Die Geschichte zeigt: Es gibt immer Führungskräfte und Betriebe, die ihre Mitarbeitenden ausnutzen. Das darf nicht sein. Doch wer im Gesundheitswesen arbeiten will, weiss, dass die Arbeitszeiten flexibel sind und dass Unfälle auch zur Unzeit geschehen.


Flexible Regulation = Vertrauen und Verantwortung leben

Wenn von «oben» und von «ausserhalb» bestimmt wird, besteht die Gefahr, dass zu viel und das Falsche geregelt wird. Wenn nur «intern» geregelt wird, klopft die ernst zu nehmende Betriebsblindheit an. Auch wissen wir, dass gewisse Systeme schon in der Schule Kinder aufgrund ihres individuellen Leistungsvermögens bevorzugen oder benachteiligen.
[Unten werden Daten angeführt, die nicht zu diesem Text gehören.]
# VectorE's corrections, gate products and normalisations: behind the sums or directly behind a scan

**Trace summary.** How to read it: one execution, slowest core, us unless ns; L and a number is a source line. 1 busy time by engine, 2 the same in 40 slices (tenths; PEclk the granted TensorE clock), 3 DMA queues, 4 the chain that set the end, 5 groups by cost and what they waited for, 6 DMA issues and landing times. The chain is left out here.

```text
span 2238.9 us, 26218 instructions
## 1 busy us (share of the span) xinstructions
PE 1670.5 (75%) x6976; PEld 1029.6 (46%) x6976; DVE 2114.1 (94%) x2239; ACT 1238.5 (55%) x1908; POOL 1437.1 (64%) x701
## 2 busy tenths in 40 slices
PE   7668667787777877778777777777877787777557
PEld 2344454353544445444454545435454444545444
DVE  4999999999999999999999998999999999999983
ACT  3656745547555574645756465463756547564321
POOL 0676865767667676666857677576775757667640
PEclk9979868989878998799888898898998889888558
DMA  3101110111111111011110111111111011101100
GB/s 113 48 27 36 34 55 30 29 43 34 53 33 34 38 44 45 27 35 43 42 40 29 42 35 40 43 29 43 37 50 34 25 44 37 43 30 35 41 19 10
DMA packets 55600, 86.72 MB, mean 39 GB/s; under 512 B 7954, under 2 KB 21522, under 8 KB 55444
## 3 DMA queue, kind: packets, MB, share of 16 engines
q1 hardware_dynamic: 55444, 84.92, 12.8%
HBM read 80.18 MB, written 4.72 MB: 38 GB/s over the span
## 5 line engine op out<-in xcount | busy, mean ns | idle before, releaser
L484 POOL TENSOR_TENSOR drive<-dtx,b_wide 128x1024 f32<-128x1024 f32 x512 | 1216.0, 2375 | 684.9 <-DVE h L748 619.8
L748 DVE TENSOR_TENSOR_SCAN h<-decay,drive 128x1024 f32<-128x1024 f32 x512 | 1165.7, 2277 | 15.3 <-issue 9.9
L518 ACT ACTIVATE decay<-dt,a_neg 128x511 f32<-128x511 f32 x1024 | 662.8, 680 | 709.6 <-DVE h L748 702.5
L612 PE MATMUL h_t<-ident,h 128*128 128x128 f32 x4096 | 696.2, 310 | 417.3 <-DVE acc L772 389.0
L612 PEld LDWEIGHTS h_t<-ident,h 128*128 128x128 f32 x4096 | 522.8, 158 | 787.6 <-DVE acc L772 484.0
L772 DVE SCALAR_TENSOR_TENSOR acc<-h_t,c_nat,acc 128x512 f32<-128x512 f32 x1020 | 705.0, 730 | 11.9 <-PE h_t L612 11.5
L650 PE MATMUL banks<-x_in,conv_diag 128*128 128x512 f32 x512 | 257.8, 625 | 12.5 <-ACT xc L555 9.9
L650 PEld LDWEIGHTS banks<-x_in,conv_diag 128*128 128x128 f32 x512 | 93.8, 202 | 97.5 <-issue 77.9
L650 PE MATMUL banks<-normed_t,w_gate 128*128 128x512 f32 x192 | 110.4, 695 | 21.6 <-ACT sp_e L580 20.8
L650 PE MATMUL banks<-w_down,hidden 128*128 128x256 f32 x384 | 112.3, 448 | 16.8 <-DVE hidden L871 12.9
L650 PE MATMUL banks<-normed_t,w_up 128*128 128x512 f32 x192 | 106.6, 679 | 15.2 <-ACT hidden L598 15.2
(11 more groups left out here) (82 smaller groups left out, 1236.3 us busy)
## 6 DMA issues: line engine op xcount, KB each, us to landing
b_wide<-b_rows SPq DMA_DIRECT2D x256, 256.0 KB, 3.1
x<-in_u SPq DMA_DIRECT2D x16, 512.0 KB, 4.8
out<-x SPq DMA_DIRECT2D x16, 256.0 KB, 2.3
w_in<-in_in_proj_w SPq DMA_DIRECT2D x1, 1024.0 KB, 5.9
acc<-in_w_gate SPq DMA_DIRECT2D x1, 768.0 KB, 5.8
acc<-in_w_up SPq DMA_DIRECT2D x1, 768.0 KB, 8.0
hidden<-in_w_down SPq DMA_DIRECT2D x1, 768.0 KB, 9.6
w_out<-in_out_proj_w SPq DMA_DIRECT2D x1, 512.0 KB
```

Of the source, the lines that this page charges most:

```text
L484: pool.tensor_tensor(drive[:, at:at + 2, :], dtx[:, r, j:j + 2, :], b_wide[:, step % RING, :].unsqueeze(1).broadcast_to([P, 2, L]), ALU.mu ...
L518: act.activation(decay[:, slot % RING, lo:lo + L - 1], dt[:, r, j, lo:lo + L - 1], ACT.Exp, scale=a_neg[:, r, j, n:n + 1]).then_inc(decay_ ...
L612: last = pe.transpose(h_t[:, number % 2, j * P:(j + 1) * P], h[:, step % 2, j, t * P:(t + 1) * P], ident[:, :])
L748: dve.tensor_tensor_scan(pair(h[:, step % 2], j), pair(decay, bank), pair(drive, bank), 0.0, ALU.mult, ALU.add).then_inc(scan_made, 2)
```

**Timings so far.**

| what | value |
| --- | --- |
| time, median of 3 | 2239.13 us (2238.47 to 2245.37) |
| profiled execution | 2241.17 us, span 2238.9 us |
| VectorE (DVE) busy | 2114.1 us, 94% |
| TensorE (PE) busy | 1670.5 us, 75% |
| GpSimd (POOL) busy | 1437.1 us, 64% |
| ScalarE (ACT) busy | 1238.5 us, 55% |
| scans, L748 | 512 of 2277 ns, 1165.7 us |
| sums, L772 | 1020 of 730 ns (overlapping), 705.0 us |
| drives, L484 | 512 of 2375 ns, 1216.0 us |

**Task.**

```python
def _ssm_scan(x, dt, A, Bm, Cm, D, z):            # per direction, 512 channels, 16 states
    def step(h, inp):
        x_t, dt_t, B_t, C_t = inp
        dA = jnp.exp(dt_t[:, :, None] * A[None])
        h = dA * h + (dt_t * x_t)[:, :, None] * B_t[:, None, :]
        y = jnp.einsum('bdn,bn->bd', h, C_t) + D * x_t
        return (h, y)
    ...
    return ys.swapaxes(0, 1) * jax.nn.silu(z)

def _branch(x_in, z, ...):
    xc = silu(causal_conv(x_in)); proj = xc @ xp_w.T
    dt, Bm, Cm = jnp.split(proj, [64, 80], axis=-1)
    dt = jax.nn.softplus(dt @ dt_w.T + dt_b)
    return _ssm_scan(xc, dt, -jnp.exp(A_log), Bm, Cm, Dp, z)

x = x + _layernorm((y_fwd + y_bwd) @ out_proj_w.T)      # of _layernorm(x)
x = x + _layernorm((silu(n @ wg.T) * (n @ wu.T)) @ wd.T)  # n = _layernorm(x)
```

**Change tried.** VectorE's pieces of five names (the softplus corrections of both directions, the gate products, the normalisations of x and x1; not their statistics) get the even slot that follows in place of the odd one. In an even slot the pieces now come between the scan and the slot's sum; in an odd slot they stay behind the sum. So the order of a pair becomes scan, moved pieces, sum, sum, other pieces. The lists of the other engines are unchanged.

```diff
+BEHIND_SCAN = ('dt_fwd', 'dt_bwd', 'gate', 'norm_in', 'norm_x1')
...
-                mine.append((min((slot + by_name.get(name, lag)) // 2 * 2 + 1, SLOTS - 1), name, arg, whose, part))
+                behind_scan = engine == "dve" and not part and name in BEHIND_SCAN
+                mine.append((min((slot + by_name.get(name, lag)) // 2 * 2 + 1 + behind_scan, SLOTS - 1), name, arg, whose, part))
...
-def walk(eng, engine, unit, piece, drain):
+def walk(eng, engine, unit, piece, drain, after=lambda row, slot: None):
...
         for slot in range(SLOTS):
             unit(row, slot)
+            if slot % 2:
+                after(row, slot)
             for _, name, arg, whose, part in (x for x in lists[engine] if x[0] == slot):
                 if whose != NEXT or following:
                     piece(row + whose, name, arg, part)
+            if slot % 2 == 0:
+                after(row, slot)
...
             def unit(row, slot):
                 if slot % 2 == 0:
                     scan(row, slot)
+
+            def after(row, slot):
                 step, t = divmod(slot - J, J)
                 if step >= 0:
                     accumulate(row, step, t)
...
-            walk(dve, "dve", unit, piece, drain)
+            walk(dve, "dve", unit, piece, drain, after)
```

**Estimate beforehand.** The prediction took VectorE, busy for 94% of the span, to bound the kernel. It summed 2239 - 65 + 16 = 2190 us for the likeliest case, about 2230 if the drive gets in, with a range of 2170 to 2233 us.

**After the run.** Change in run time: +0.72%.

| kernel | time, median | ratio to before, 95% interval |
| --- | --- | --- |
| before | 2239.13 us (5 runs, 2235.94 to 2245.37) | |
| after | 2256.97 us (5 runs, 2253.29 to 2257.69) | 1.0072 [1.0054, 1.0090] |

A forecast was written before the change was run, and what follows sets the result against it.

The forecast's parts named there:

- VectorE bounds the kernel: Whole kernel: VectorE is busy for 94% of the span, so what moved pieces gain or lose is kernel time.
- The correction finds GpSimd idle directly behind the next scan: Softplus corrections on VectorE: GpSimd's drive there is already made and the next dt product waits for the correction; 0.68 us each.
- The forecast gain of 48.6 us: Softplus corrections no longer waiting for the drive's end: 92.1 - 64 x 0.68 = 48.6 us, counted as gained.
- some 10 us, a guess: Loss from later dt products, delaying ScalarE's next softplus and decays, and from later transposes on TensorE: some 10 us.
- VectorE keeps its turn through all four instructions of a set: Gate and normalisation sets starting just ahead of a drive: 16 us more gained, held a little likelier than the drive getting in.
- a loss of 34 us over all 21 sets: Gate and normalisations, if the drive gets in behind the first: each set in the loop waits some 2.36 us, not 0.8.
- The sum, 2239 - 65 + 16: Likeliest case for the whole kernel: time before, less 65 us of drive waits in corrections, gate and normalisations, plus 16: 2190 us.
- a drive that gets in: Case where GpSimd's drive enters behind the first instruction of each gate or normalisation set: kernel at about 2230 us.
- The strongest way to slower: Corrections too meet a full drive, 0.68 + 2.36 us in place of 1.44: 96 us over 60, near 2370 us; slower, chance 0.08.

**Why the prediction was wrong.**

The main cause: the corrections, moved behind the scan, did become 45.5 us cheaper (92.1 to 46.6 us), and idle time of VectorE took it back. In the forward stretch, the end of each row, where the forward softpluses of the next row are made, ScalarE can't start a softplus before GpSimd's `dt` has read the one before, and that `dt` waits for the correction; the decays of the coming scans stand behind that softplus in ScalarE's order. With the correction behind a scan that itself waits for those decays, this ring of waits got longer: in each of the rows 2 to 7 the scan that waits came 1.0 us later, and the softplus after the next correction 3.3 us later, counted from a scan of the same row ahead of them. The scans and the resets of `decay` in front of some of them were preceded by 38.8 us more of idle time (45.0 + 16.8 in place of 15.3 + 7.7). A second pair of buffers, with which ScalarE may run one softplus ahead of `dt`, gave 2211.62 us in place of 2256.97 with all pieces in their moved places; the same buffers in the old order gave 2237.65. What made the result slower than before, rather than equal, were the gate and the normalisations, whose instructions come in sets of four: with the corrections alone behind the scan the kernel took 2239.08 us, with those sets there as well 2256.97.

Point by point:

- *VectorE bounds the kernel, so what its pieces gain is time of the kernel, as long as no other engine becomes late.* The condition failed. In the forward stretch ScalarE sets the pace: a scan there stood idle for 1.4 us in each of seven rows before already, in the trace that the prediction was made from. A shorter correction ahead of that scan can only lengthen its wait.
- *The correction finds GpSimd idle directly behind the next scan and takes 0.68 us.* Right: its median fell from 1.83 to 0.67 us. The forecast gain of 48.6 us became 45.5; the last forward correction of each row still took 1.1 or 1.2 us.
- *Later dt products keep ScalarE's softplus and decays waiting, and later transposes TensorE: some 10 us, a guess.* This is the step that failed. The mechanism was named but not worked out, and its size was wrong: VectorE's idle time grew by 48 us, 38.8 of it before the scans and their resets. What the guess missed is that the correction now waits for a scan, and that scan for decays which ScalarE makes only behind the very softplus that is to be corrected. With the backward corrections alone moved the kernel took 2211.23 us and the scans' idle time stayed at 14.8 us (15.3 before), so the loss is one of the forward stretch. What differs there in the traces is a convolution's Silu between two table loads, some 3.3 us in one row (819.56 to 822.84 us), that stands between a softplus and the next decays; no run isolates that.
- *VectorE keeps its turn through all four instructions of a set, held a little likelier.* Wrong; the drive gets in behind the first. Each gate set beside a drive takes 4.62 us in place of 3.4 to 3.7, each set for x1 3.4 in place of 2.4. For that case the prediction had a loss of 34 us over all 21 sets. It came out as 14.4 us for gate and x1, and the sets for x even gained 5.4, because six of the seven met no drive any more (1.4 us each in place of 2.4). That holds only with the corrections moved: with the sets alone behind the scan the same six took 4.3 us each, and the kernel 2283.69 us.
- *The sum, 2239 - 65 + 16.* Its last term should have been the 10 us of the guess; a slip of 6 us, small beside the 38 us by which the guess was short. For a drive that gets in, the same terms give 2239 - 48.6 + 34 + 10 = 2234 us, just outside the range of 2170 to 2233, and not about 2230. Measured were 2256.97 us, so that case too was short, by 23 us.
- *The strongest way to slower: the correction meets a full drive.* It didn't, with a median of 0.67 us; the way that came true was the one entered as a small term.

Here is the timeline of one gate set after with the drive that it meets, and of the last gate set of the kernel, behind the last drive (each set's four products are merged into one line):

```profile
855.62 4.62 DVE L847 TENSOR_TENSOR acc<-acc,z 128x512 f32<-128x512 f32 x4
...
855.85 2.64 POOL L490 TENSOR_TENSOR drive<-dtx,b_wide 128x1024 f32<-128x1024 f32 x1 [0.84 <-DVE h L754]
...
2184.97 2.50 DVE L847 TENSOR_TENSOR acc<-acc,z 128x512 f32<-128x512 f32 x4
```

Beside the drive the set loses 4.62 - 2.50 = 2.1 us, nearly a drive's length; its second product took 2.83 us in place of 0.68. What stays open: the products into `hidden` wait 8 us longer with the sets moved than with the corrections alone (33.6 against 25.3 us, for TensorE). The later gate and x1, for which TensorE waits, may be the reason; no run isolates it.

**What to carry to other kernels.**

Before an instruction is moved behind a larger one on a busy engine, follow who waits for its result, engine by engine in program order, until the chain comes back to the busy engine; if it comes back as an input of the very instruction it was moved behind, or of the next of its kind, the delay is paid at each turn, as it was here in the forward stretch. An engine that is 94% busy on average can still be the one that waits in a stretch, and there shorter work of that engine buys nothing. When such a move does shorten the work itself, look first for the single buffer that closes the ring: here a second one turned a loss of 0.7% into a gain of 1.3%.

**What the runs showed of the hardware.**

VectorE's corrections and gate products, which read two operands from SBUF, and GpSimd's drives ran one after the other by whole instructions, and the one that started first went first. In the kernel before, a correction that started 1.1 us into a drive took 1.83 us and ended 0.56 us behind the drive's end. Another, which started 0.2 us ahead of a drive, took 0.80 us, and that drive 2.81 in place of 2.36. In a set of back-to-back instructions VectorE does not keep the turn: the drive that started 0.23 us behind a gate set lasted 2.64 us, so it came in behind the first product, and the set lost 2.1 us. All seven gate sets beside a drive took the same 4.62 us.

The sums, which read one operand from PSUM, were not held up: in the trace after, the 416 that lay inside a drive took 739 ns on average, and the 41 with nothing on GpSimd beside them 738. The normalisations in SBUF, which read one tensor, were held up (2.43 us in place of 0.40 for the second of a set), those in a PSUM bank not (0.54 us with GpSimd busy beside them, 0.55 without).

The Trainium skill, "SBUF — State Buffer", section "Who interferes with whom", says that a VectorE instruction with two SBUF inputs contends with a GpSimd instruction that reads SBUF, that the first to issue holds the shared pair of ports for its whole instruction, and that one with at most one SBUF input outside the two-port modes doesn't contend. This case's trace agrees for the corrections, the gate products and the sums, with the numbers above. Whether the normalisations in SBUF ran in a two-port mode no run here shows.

«Oben» und «ausserhalb» dürfen damit rechnen, dass Vertrauen motiviert und Verantwortungsbewusstsein schafft. Missbrauch leider nicht ganz ausgeschlossen. «Intern» ist gefordert, die Individualität von Mitarbeitenden so gut wie möglich zu berücksichtigen und Gleichwertigkeit zu fördern.

Führungskräfte trauen also ihren Mitarbeitenden aus Überzeugung zu, dass sie ihr Bestes geben und gute Leistungen abliefern. Gleichzeitig müssen sich alle Parteien bewusst sein, dass man nicht alles im Griff haben kann.

Das oberste Ziel bei allem soll sein, Menschenleben zu retten.

Wie bei den Kindern, die auch als Teenies noch an ihrem Berufswunsch Arzt/Ärztin festhalten. Wir haben es in der Hand, ihnen eine andere Wirklichkeit zu bieten als die heutige.